Frequentiestandaard: 50 Hz en 60 Hz

Gepubliceerd op 25 januari 2024

De keuze van de frequentie is niet zo voor de hand liggend als men op het eerste gezicht zou denken. Tussen 1885 en 1900 was er in de Verenigde Staten een scala aan frequenties in gebruik: 140, 133 1/3, 125, 83 1/3, 66 2/3, 60, 50, 40, 33 1/3, 30, 25 en 16 2/3 Hz. Elke frequentie had zijn eigen toepassingsgebied. Uiteindelijk werd er in Noord-Amerika, Brazilië en Japan voor 60 Hz en in de meeste andere landen voor 50 Hz gekozen. Tegenwoordig wordt 16 2/3 Hz (in Europa) en 25 Hz in Noord Amerika gebruikt bij de spoorwegen en is 400 Hz een gangbare frequentie aan boord van schepen, vliegtuigen en boorplatforms.

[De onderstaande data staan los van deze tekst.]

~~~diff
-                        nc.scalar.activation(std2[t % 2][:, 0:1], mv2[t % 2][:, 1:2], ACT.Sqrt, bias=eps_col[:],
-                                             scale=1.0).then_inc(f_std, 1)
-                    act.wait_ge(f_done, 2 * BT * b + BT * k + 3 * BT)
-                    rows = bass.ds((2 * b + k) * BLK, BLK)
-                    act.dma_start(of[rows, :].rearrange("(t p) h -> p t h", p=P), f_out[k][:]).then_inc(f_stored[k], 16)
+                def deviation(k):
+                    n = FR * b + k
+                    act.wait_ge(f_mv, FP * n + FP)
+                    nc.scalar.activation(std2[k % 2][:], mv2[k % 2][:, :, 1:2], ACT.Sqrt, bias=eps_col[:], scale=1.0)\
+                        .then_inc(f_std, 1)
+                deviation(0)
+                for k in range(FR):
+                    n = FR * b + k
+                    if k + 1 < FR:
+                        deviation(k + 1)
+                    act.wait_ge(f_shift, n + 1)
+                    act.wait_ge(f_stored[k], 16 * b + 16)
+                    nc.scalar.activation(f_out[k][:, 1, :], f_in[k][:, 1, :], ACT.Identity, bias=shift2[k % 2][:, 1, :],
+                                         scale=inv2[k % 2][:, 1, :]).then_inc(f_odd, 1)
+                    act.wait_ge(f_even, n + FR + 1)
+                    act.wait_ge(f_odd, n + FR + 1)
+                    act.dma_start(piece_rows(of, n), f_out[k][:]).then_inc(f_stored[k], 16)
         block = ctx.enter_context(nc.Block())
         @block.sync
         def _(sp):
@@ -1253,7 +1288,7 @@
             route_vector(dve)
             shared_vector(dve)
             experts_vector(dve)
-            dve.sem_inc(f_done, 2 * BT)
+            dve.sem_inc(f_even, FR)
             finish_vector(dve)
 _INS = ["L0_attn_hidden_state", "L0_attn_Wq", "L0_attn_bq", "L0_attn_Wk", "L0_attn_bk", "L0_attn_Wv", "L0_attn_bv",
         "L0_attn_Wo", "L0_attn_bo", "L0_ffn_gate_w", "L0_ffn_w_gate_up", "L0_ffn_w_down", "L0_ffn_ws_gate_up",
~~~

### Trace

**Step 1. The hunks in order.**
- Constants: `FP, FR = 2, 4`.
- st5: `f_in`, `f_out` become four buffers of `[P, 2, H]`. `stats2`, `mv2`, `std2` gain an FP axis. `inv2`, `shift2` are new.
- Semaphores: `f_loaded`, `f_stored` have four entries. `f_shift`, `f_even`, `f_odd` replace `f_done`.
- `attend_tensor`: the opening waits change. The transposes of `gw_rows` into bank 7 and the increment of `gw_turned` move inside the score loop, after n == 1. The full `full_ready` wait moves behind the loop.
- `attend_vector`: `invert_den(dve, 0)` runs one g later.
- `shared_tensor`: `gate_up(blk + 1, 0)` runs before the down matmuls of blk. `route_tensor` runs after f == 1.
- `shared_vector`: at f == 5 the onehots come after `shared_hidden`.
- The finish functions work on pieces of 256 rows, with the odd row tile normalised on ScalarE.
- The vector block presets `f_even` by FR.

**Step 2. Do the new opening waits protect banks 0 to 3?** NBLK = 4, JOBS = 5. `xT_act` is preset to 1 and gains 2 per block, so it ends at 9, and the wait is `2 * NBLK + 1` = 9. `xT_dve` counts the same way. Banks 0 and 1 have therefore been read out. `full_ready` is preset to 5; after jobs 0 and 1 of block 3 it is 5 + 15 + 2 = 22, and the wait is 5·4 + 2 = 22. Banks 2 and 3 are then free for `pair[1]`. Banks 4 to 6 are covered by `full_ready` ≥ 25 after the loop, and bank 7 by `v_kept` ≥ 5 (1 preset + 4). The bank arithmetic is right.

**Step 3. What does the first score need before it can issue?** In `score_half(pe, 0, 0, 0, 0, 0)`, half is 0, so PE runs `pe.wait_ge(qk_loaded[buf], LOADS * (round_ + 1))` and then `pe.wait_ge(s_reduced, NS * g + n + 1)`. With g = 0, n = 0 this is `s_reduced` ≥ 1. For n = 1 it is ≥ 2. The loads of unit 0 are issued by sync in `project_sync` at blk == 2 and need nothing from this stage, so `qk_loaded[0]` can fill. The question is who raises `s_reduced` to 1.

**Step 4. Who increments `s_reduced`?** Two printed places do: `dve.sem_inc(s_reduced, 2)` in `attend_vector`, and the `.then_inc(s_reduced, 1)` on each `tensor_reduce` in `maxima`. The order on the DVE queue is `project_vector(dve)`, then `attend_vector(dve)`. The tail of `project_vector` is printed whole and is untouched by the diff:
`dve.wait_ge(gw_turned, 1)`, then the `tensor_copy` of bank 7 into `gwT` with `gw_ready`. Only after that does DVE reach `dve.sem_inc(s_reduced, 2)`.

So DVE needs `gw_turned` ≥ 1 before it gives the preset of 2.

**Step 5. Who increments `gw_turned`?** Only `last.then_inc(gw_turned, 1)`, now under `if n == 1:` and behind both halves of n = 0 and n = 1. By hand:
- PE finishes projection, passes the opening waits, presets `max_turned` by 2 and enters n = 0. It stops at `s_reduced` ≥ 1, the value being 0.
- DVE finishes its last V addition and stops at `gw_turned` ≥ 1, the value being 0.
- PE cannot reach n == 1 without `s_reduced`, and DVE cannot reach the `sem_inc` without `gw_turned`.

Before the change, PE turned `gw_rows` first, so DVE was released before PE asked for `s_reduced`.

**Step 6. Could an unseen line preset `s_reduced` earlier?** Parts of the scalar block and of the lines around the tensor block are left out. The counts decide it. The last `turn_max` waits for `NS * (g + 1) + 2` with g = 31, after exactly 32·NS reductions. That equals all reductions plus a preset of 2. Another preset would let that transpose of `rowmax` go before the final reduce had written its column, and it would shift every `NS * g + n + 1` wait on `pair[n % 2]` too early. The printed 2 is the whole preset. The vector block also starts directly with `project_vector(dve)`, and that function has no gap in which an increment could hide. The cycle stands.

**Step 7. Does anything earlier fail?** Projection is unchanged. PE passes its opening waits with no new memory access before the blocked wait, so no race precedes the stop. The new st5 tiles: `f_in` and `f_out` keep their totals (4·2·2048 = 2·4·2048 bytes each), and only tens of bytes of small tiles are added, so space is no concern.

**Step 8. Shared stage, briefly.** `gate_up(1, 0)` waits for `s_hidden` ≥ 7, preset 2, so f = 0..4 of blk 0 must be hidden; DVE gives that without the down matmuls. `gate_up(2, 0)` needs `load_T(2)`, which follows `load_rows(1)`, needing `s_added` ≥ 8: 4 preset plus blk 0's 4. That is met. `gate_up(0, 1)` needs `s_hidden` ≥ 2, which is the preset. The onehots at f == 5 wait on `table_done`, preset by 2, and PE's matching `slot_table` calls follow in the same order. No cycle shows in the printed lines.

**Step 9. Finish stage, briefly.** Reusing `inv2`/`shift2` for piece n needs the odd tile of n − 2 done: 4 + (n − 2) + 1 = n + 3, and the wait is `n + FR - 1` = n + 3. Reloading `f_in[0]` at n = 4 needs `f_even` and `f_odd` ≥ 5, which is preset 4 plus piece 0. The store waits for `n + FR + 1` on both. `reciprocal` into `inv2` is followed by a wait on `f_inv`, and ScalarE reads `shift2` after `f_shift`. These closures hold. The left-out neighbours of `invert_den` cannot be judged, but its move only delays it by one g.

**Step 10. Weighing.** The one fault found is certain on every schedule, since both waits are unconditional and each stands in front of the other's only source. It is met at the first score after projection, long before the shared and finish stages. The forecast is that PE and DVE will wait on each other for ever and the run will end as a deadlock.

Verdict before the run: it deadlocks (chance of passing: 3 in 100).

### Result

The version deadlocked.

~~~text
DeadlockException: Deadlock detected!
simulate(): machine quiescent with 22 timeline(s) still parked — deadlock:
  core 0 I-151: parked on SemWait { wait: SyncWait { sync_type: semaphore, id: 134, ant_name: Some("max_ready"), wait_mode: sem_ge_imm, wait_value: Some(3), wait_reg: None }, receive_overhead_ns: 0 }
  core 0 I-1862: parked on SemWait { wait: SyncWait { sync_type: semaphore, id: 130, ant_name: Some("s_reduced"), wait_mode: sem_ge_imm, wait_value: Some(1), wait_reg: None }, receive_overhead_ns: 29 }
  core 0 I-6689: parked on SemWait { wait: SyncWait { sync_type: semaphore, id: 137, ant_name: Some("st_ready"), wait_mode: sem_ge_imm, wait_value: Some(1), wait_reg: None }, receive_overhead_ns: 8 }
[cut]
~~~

Een te lage frequentie, bijvoorbeeld 10 of 20 Hz. is niet bruikbaar voor verlichtingsdoeleinden omdat het menselijk oog dan een flikkering waarneemt. Daarentegen kan de frequentie ook weer niet te hoog zijn omdat de magnetiseringverliezen evenredig met de frequentie en de wervelstroomverliezen zelfs met het kwadraat van de frequentie toenemen. Toch is er ook een voordeel aan het gebruik van een hogere netfrequentie: motoren, generatoren en transformatoren kunnen kleiner gemaakt worden met behoud van het nominale vermogen. Voor het merendeel van de toepassingen is 50 of 60 Hz als frequentiestandaard een mooi compromis.